Kapitalisme, dalam perspektif Islam adalah suatu cara kehidupan yang didasarkan pada doktrin absolut tentang rente atau riba. Sedangkan riba adalah "setiap tambahan yang tidak dibenarkan atas nilai barang yang diserahkan terhadap nilai tandingan (dari barang yang diterimakan)'(Qodi Abu Bakr ibn Al Arabi dalam Akhkamul Qur'an).Dengan kata lain nilai yang diserah terimakan dalam suatu transaksi haruslah persis setara bagi kedua belah pihak. Lebih jauh sumber riba dapat diidentifikasi dalm dua hal, sebagaimana ditunjukkan oleh Ibn.Rush (Bidayatul Mujtahid),yaitu (1) penundaan pembayaran (disebut riba nasi'ah) dan (2) Perbedaan nilai (disebut riba fadhl/tafadul). Penting dipahami bahwa riba yang pertama ,merujuk kepada selisih waktu yang dilarang,dan riba al fadl merujuk pada selisih nilai yang dilarang.dengan kata lain ada penundaan waktu maupun perbedaan nilai yang dibolehkan dalam suatu transaksi.

Mekanisme rente/riba merupakan modus yang inherent di dalam negara konstitusional. Fungsi utama konstitusi adalh memastikan bahwa setiap warganya sebagi pembayar pajak. Pajak itu sendiri terdiri dari dua jenis yaitu pajak langsung yang ditarik tunai dari warga negara (PBB, PPh,PPn,Cukai, Materai,retribusi,dan seterusnya).dan pajak tidak langsung (infalasi dan seignorage) yang dirasakan terus-menerus. Pada titik ini, kita akan melihat bersatunya filantropi dan kapitalisme,kali ini dalam kaitan yang lebih kuat. Secara alamiah dukungan negara fiskal sebagai wadah kapitalisme, akan berlanjut kepada dukungan atas filantropi. Argumentasi negara fiskal terhadap filantropi pada dasarnya sama dengan argumentasi tentang fungsi negara itu sendiri sebagai penjaga kepentingan publik.Teorinya adalh dukungan pemerintah pada filantropi akan "meringankan"tugas negara.

Kebayakan negara fiskal di dunia ini, termasuk di Indonesia didesak untuk memberikan lingkungan kondusif bagi sumbangsih sektor swasta untuk kepentingan publik ini. Maka filantropi didorong dan dipromosikan melalui kebijakan resmi negara fiskal. Bentuk dukungan ini secara fungsional diberikan dalm bentuk insentif pembebasan atau pengurangan pajak. Pertama-tama suatu organisasi akan diakui formalitasnya sebagai sebuah badan hukum, bila terdaftar sebagai organisasi non pemerintah (OPN) di Indonesia lazim disebut sebagai LSM yang dalam konteks filantropi disebut sebagai sektor ketiga (juga dikenal sebagi sektor nirlaba), untuk membedakannya dengan pemerintah yang dikenal sebagai sektor pertama dan lembaga bisnis sebagai sektor kedua.

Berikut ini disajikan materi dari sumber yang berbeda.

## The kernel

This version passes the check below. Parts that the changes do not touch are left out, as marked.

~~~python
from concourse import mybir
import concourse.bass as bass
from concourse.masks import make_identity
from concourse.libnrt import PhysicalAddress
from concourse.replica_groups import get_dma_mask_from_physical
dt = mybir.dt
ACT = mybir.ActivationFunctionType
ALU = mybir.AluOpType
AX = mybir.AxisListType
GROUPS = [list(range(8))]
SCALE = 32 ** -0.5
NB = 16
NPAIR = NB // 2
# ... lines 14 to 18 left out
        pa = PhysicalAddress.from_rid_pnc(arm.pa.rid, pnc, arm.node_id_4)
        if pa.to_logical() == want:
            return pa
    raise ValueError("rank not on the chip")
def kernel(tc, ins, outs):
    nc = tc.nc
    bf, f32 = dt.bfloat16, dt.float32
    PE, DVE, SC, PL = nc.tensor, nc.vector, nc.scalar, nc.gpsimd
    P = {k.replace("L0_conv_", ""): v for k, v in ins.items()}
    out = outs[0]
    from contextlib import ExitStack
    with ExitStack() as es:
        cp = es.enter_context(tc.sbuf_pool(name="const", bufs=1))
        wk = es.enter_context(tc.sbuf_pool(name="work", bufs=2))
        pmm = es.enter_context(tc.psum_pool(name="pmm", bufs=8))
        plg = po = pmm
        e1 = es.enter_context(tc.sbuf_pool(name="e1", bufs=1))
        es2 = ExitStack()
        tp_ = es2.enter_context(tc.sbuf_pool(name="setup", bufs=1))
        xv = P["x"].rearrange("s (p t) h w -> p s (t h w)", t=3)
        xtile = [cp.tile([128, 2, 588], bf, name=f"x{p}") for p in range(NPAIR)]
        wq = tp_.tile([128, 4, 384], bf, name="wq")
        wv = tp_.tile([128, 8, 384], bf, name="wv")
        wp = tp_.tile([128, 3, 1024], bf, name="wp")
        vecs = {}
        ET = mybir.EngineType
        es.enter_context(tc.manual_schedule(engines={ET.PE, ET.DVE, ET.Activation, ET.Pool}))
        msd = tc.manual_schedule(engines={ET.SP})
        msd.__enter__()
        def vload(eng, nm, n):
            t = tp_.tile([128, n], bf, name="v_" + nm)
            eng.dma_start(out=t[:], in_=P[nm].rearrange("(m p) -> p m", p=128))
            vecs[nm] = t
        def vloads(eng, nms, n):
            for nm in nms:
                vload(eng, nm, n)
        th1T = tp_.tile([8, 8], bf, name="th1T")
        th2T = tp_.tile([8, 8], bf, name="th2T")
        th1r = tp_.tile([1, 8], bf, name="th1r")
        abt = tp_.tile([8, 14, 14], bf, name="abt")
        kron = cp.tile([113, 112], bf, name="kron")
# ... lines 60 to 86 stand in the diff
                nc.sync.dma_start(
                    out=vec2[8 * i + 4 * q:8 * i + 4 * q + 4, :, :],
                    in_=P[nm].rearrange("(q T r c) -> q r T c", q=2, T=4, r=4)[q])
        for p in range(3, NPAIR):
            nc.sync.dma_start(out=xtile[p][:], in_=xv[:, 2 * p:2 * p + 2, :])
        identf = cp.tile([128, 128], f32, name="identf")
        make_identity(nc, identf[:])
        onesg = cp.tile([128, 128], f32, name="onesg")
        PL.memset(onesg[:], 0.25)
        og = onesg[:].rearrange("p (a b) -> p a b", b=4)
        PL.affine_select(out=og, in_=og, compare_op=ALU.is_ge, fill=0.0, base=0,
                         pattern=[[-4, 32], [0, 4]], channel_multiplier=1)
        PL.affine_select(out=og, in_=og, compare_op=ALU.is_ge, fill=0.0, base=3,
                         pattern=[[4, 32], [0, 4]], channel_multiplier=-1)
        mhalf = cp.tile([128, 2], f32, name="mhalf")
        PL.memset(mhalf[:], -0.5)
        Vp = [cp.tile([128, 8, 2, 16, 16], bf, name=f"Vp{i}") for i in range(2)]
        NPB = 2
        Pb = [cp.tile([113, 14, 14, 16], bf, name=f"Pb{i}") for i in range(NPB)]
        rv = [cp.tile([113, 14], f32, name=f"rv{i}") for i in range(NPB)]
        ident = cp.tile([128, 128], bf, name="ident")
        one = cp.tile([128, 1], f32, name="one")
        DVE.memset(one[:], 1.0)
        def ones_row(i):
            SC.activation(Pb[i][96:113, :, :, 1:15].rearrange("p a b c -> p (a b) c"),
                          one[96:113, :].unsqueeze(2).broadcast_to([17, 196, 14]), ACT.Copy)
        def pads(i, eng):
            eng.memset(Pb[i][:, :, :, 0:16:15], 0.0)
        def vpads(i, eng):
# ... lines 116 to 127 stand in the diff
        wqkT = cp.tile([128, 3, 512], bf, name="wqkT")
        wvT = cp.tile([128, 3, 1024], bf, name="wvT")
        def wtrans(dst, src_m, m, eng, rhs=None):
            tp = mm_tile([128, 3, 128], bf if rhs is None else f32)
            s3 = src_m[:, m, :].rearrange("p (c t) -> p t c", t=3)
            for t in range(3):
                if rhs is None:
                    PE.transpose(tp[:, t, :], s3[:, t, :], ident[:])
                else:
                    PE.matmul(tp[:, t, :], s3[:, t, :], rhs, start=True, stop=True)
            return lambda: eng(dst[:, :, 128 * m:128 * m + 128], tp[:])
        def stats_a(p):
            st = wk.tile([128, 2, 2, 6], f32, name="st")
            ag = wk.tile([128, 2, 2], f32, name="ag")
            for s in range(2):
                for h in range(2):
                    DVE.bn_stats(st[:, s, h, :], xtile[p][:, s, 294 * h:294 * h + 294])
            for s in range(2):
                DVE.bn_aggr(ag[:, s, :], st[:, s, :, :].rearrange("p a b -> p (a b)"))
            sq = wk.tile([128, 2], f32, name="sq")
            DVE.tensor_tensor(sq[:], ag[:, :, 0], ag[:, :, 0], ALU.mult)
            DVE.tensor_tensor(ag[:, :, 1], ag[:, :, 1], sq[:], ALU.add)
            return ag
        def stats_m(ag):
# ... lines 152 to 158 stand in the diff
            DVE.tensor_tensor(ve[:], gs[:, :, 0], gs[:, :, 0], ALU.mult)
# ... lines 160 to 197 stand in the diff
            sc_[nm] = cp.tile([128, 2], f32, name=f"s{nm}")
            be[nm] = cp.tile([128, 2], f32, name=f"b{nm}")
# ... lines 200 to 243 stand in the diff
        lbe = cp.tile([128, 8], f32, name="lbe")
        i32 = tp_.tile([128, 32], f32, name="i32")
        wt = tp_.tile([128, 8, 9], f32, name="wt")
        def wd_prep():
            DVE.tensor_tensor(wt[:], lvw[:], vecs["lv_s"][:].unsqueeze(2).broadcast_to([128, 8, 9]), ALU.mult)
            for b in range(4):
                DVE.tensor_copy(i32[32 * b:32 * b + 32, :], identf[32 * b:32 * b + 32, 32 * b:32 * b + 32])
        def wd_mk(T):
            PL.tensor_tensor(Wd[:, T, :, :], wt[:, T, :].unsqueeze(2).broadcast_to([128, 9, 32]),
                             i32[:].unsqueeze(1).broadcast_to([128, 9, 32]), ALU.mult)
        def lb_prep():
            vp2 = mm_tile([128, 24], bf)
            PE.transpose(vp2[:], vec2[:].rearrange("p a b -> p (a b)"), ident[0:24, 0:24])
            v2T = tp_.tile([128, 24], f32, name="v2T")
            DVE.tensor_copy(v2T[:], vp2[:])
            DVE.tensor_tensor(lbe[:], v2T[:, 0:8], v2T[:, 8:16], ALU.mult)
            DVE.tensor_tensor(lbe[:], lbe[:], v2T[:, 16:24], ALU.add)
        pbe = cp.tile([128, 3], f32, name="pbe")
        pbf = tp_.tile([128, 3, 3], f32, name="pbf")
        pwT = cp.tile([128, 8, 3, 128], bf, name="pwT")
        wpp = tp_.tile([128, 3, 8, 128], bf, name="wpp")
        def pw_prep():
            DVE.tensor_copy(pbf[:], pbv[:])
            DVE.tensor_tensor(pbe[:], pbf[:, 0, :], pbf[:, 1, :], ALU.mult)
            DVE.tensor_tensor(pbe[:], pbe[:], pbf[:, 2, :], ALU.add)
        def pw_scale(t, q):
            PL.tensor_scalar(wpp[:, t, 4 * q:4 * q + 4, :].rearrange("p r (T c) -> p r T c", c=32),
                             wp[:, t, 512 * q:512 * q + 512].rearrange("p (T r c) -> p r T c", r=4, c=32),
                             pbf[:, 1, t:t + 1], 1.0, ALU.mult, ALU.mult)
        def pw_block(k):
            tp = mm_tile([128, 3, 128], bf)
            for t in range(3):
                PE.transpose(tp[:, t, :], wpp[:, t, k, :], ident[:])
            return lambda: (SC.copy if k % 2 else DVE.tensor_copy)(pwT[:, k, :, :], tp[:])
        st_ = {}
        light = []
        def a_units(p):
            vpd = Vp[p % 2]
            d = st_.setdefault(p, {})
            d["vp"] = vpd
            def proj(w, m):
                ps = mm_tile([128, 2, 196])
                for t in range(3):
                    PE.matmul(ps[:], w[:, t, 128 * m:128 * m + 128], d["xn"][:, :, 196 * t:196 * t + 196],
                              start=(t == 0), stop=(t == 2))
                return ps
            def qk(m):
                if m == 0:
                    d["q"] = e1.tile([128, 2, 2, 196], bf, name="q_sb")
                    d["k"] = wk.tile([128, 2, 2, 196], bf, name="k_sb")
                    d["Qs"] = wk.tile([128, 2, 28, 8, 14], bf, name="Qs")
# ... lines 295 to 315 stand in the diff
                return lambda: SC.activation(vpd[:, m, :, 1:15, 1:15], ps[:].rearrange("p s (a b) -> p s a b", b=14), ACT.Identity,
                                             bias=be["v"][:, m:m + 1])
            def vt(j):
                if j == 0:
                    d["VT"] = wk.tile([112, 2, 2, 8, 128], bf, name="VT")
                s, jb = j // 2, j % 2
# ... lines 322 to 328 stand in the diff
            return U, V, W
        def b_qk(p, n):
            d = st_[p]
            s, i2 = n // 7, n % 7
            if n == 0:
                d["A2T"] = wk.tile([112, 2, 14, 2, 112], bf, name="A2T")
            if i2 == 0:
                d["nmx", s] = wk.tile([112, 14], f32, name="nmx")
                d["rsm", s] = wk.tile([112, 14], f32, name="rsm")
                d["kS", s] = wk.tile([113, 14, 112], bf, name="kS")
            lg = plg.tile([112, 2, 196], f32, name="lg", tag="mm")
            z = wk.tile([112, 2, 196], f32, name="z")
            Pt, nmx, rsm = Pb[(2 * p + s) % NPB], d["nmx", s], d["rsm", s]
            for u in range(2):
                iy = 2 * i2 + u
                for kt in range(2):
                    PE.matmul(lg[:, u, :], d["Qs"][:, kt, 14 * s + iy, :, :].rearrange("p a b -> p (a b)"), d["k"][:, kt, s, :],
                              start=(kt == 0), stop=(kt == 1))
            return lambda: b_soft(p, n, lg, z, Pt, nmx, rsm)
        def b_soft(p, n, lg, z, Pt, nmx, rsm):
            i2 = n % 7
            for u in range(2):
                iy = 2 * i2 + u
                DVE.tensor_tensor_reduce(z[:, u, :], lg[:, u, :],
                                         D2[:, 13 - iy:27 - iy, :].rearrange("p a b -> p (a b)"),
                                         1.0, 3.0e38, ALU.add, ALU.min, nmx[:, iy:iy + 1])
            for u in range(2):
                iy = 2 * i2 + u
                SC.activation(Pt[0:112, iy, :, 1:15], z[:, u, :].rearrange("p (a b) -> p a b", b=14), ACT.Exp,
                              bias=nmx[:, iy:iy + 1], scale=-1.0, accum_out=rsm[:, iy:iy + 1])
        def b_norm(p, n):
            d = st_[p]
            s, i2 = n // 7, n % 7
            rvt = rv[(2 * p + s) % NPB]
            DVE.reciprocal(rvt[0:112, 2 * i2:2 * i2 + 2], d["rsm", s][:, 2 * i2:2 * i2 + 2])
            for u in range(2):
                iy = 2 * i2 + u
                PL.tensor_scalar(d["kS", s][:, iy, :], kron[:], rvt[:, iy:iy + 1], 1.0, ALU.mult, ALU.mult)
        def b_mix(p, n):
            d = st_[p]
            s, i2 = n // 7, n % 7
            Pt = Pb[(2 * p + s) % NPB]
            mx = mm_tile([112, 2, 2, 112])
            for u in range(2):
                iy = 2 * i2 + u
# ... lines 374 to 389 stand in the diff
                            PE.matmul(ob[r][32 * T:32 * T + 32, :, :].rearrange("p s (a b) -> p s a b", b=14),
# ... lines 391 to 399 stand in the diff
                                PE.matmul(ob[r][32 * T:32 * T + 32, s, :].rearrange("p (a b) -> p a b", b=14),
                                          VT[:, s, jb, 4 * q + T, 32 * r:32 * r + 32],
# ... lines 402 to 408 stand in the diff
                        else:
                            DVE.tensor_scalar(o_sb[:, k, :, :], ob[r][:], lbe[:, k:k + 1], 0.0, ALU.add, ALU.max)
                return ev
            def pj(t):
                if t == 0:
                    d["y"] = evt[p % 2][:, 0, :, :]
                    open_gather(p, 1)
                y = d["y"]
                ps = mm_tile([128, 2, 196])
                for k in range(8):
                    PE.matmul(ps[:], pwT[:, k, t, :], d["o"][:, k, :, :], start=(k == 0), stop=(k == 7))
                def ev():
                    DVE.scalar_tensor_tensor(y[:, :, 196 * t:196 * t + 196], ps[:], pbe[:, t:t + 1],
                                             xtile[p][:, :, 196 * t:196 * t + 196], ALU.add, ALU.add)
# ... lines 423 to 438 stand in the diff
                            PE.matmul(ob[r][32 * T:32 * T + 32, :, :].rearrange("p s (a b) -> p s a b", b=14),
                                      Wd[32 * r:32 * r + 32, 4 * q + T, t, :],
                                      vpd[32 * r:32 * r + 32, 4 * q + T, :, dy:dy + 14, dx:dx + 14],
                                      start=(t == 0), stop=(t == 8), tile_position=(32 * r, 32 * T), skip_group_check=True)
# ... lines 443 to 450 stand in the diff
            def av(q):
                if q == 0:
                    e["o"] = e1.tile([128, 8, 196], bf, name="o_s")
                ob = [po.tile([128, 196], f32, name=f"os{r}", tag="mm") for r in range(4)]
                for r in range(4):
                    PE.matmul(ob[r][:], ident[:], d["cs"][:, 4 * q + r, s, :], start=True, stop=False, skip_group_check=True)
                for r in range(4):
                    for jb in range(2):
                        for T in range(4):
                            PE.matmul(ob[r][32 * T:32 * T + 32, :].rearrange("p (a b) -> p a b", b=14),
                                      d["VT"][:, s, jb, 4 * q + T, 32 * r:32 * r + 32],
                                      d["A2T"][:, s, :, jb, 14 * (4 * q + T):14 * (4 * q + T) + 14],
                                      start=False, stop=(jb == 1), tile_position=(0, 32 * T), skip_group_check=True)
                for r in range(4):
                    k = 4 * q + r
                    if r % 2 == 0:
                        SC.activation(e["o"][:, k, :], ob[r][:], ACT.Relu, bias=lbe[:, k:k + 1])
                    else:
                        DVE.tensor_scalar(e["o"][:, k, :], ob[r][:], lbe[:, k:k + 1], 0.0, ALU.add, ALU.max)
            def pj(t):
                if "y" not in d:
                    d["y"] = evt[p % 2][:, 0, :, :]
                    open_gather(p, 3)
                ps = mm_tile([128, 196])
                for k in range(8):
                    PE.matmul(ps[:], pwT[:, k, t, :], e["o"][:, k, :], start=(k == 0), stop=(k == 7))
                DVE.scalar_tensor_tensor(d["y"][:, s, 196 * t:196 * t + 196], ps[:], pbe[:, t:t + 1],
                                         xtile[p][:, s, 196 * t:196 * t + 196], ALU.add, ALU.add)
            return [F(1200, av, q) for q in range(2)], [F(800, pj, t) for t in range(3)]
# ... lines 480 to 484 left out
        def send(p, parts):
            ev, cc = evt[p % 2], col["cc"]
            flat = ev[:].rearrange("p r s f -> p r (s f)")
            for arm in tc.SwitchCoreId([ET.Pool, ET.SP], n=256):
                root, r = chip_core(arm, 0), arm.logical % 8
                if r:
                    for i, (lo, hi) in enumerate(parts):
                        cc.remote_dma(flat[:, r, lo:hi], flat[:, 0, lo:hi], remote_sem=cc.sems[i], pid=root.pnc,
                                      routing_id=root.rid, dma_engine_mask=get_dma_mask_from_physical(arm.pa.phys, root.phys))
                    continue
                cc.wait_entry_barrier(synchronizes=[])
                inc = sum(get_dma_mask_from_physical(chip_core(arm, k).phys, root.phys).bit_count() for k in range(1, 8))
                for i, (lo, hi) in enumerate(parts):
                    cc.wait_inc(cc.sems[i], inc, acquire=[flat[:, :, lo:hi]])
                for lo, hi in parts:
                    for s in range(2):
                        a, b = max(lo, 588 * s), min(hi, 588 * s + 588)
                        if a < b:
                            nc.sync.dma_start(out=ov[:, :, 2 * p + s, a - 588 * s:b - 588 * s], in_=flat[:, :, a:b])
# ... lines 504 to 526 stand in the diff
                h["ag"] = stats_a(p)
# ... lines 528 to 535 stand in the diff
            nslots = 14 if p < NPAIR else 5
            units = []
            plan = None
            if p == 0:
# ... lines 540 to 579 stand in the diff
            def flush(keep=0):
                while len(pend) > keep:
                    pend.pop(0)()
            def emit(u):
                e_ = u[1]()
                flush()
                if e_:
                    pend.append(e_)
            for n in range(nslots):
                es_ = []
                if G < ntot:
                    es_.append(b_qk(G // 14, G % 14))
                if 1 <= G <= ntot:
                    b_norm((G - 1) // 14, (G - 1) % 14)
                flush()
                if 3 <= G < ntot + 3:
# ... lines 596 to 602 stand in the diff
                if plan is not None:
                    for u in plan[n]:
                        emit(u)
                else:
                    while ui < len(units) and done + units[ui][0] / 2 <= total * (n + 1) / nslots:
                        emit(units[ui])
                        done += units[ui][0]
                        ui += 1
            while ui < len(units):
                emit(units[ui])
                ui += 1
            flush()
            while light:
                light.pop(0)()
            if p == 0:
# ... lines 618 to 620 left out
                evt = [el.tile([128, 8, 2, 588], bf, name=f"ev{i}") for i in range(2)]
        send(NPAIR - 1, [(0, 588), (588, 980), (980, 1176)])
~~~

Kedua ONPatau LSM yang dalam konteks filantropi bersangkutan melalui prosedur tertentu lebih lanjut akan mendapatkan status sebagai donee, yakni lembaga yang diberi hak menerima sumbangan secara resmi. Untuk mendapatkan status doneesebuah organisasi nirlaba umumnya harus memenuhisekurangnya dua syara poko yaitu didirikan untuk tujuan publik dan pendapatan serta kekayaannya tidak untuk dibagikan kepada anggota dan pengurusnya, kecuali kompensasi sewajarnya atas pekerjaan mereka. Sebagai imbalan negara fiskal akan memberikan fasilitas pengurangan pajak bagi donatur lembaga yang bersangkutan,terutama untuk ONP yang memobilisasi dana dan menyalurkannya yang secara eksplisit menyatakan tujuannya untuk masyarakat miskin.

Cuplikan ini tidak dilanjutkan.